I will be using codes from the excercise class (https://www2.karlin.mff.cuni.cz/~maciak/NMST539/Lab12_2022.html).

library(SMSdata)
data(carc)

Looking back at task 1, I will try to estimate random variable (country of origin of the car) based on (weight), (price), (headroom) and (rear seat clearance).

lda1 <- lda(C ~ W + P + H + R, data = carc)
pred <- predict(lda1)
ldahist(data = pred$x[,1], g=carc$C)

We can see some overlap between all categories.

partimat(C ~ W + P + H + R, data = carc, method = "lda")

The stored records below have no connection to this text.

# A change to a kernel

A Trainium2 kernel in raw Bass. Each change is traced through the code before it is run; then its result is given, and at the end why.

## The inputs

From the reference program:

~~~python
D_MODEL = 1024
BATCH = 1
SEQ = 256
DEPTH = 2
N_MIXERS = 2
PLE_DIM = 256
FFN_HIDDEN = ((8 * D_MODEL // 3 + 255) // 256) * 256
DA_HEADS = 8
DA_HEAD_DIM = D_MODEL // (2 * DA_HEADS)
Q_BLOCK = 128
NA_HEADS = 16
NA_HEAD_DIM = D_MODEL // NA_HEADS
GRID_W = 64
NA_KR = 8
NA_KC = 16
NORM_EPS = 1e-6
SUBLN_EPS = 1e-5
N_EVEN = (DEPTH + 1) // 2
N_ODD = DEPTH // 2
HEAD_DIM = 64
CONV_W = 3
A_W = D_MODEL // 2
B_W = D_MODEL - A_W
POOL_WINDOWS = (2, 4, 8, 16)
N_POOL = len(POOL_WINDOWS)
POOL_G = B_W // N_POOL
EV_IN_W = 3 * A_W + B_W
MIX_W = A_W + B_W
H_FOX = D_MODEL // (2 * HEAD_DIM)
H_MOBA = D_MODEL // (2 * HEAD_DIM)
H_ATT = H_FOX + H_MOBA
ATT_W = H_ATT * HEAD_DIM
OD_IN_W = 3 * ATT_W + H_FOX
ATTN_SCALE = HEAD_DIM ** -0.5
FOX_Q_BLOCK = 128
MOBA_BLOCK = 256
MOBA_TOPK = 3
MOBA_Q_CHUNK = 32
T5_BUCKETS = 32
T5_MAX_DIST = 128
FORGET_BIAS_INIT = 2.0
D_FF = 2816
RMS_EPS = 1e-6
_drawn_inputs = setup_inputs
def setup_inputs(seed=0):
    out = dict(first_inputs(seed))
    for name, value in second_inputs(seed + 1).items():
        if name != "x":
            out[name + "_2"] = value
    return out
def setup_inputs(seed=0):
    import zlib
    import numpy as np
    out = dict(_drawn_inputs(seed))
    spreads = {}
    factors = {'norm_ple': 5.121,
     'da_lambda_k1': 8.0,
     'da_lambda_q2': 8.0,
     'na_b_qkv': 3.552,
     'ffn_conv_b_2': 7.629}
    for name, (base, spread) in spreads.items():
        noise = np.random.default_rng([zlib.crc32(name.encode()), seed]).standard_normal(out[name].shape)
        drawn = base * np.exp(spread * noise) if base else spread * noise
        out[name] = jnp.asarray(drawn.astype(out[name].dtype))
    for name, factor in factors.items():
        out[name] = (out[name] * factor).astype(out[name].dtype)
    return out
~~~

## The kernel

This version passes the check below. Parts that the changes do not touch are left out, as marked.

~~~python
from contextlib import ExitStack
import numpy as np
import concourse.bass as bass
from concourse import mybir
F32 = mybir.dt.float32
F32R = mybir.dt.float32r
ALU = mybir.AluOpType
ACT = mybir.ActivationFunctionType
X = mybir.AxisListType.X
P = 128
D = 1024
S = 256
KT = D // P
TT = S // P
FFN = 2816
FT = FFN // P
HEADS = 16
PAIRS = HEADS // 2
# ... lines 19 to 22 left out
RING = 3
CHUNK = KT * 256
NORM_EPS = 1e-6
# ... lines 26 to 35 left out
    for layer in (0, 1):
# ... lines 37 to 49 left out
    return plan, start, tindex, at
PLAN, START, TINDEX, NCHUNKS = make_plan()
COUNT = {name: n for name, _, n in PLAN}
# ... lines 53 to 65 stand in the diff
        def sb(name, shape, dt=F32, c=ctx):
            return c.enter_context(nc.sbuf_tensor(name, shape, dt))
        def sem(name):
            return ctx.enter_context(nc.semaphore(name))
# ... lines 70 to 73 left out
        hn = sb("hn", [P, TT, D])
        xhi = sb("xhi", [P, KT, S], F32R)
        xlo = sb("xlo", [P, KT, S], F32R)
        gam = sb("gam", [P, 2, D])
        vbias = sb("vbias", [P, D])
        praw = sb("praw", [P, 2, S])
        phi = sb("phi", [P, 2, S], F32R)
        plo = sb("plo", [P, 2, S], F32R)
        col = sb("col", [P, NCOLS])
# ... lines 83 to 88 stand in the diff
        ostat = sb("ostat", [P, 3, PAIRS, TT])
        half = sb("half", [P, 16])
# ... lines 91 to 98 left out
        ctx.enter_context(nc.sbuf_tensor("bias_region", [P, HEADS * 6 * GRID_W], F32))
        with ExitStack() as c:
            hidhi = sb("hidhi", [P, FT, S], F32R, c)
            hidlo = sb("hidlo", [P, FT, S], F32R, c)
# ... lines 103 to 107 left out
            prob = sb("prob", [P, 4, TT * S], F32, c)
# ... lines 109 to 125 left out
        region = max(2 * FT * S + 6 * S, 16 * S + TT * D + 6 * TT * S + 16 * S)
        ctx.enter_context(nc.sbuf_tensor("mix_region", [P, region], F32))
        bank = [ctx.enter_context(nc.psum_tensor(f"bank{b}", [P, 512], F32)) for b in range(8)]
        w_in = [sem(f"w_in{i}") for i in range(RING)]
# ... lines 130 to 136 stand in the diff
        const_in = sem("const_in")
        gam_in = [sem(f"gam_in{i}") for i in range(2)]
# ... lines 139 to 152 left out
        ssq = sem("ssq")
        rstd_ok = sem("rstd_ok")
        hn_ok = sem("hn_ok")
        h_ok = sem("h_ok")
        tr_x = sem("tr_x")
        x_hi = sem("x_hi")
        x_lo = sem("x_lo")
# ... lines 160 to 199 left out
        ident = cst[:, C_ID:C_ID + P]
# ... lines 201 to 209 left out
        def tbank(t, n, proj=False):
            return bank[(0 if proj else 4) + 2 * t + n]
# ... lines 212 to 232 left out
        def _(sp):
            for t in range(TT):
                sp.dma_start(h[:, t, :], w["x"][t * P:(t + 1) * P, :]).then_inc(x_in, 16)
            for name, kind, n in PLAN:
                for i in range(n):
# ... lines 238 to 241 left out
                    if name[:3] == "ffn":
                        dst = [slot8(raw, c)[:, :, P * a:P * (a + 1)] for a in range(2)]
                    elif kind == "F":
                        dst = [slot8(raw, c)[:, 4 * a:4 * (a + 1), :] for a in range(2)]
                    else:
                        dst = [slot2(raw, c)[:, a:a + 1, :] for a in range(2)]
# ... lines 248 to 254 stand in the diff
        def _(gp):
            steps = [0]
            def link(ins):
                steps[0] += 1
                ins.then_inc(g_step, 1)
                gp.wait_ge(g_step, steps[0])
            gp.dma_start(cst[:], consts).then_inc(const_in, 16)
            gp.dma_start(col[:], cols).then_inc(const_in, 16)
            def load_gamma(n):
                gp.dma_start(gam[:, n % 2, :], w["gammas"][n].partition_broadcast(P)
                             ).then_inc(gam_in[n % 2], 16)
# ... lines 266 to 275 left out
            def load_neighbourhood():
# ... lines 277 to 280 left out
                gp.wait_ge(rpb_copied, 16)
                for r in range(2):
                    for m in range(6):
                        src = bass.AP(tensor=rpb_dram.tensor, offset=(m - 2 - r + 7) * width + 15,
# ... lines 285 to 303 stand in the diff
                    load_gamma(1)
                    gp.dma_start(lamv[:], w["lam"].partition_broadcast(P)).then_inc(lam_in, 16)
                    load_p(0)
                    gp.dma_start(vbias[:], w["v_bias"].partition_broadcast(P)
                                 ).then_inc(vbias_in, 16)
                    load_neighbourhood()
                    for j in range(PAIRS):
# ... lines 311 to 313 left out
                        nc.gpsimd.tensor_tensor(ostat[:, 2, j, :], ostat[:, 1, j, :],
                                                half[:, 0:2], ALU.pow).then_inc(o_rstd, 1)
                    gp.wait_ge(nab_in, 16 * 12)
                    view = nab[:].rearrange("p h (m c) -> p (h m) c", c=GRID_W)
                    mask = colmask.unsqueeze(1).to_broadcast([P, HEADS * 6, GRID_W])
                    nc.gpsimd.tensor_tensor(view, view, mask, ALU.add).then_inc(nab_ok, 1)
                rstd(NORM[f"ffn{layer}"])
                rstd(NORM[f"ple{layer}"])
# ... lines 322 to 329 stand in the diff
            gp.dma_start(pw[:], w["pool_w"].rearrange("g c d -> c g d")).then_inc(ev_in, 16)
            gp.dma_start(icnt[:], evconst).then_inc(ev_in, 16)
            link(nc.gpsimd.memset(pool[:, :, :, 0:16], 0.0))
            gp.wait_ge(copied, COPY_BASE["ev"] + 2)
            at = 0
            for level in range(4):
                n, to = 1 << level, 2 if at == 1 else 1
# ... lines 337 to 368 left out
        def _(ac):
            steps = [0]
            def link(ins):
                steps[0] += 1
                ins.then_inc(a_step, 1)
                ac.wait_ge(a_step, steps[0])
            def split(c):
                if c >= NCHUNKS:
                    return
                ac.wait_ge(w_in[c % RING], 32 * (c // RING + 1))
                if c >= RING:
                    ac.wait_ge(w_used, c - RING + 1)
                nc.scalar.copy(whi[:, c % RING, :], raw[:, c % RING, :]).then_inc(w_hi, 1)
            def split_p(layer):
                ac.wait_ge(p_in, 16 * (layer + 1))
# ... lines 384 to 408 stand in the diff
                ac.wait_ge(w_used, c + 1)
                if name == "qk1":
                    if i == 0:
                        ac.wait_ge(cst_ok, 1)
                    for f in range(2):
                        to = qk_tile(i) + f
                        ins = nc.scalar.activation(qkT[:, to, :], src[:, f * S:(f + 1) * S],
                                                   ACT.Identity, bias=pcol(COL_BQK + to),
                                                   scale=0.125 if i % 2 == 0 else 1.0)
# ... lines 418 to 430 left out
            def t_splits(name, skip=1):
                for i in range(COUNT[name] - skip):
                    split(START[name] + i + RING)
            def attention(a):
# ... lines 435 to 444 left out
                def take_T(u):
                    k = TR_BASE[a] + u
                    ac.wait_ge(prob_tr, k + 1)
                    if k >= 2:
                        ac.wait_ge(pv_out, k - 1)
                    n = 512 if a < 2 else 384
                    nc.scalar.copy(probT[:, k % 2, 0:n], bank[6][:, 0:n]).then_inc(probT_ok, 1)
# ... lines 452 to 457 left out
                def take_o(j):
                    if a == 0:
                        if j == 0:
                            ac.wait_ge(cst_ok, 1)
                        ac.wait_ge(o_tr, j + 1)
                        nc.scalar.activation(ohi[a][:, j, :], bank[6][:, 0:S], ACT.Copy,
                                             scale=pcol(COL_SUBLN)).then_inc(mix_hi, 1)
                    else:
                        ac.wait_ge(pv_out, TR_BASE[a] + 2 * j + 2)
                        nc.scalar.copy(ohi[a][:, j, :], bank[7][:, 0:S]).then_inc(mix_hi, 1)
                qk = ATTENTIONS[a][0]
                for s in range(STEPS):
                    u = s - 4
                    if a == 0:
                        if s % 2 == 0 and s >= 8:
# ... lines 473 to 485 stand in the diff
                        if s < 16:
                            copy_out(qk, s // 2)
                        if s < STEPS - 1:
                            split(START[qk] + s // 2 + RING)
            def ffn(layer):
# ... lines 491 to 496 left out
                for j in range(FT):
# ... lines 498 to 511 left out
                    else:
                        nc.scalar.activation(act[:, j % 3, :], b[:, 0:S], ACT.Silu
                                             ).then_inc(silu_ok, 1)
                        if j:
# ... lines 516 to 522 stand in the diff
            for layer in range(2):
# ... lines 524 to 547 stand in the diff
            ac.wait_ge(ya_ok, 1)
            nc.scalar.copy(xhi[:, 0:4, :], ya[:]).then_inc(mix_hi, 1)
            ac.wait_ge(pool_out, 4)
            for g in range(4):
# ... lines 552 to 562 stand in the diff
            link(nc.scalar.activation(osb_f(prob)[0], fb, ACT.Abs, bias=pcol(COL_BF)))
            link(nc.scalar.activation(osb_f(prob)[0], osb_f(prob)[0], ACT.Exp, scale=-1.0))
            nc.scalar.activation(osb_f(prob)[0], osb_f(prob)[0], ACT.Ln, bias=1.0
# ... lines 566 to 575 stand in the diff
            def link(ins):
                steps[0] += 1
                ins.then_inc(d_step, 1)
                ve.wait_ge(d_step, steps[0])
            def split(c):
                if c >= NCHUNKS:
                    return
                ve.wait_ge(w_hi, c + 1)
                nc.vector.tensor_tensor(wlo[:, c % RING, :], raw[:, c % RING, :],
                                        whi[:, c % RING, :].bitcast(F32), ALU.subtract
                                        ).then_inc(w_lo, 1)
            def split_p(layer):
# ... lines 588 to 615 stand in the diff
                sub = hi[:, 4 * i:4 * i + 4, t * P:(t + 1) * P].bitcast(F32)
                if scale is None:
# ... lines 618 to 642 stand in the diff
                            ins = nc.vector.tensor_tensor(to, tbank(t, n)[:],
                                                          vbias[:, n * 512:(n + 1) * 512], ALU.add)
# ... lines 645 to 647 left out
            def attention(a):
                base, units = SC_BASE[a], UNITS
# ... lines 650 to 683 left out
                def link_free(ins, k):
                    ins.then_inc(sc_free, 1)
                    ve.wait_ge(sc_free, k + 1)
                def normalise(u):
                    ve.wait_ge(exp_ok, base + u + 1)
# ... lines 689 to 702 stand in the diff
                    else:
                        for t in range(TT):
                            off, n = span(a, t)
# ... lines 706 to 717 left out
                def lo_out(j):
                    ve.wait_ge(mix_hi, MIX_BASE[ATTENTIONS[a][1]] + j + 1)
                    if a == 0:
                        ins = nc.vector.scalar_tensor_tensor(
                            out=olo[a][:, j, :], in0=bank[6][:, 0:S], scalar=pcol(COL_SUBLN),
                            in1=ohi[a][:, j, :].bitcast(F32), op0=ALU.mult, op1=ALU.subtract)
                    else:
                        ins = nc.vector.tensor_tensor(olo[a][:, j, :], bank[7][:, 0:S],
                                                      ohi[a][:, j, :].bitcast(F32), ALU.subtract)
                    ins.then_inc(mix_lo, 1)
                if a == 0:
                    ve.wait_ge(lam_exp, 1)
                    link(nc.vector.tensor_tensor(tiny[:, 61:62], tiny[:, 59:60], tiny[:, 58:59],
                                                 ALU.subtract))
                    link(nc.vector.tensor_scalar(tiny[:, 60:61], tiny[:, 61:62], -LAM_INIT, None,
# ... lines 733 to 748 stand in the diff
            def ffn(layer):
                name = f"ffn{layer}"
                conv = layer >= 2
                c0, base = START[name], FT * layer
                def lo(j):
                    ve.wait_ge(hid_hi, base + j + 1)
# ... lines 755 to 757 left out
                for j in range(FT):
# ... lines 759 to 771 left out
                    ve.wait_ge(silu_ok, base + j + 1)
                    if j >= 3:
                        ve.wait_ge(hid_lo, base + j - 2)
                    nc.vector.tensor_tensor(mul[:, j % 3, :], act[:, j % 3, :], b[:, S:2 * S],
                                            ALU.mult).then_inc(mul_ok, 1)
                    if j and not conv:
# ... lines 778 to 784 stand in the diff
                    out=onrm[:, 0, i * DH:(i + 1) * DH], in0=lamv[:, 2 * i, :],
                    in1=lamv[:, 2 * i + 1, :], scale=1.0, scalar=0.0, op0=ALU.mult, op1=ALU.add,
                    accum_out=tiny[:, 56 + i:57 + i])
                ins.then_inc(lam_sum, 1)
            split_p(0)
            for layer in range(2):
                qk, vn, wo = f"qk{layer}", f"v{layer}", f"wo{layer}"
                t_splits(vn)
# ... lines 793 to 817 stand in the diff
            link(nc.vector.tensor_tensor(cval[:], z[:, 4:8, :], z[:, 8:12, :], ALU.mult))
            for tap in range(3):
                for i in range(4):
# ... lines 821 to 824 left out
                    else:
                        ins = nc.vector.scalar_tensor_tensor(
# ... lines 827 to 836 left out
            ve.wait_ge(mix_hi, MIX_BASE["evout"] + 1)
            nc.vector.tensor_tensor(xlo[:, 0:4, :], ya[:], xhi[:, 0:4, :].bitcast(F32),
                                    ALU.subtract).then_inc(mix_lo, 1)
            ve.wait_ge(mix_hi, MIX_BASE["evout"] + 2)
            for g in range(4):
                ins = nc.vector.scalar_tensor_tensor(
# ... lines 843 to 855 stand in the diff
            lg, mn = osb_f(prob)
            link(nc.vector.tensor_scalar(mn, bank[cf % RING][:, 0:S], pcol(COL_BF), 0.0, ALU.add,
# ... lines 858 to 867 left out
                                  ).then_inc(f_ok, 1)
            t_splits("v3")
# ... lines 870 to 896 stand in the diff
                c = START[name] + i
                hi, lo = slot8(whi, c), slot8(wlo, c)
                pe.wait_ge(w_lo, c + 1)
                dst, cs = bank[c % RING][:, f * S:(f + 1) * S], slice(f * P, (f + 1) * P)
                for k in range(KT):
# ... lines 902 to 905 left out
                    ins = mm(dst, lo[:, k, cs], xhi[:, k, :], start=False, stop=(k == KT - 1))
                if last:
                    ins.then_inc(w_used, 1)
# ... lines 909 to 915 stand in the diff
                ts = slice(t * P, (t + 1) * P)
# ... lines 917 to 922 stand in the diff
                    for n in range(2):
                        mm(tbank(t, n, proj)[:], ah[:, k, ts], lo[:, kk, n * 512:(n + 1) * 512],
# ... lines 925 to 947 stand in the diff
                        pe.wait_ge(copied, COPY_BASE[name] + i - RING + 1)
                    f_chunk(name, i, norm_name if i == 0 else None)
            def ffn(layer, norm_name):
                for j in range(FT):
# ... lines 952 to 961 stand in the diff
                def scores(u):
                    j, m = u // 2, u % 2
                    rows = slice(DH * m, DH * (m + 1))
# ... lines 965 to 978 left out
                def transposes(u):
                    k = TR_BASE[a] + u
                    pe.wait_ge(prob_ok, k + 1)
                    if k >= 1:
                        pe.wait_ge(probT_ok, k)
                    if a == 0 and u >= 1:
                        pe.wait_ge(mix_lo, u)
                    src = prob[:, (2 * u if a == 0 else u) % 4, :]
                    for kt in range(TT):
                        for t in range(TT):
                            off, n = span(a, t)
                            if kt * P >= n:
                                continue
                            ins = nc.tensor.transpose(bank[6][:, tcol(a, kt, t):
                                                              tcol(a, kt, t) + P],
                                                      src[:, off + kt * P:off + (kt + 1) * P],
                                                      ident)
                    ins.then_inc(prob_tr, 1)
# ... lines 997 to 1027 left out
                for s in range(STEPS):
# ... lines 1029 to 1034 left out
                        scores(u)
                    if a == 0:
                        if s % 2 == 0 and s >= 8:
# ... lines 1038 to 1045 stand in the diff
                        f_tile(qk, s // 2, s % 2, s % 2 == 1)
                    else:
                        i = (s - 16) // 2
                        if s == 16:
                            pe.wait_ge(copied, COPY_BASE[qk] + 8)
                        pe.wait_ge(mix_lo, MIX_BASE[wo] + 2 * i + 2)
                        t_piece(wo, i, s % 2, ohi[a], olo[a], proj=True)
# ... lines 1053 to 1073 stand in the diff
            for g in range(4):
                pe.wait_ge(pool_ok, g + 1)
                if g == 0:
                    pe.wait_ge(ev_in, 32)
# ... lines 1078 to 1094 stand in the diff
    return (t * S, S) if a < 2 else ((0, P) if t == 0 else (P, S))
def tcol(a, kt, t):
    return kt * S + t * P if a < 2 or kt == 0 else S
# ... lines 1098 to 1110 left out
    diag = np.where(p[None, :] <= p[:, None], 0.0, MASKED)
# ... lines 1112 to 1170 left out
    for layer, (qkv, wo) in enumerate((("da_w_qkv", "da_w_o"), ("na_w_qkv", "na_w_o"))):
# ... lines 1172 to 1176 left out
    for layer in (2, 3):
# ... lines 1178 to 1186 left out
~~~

Lets try merging Europe and Japan as we did in the first task.

carc <- transform(carc, C2 = Relevel(C, list("EJ" = c(2, 3),
                                             "US" = 1)))
lda1 <- lda(C2 ~ W + P + H + R, data = carc)
pred <- predict(lda1)
ldahist(data = pred$x[,1], g=carc$C2)

partimat(C2 ~ W + P + H + R, data = carc, method = "lda")

There is some improvement. Question is, whether the cost of this improvement (not distinguishing between EU and JP) isn’t too high.

library("party")
plot(ctree(C ~ P + W,data=carc))

plot(ctree(C2 ~ P + W,data=carc))

Here I think it makes sanse not to distinguish between EU and JP.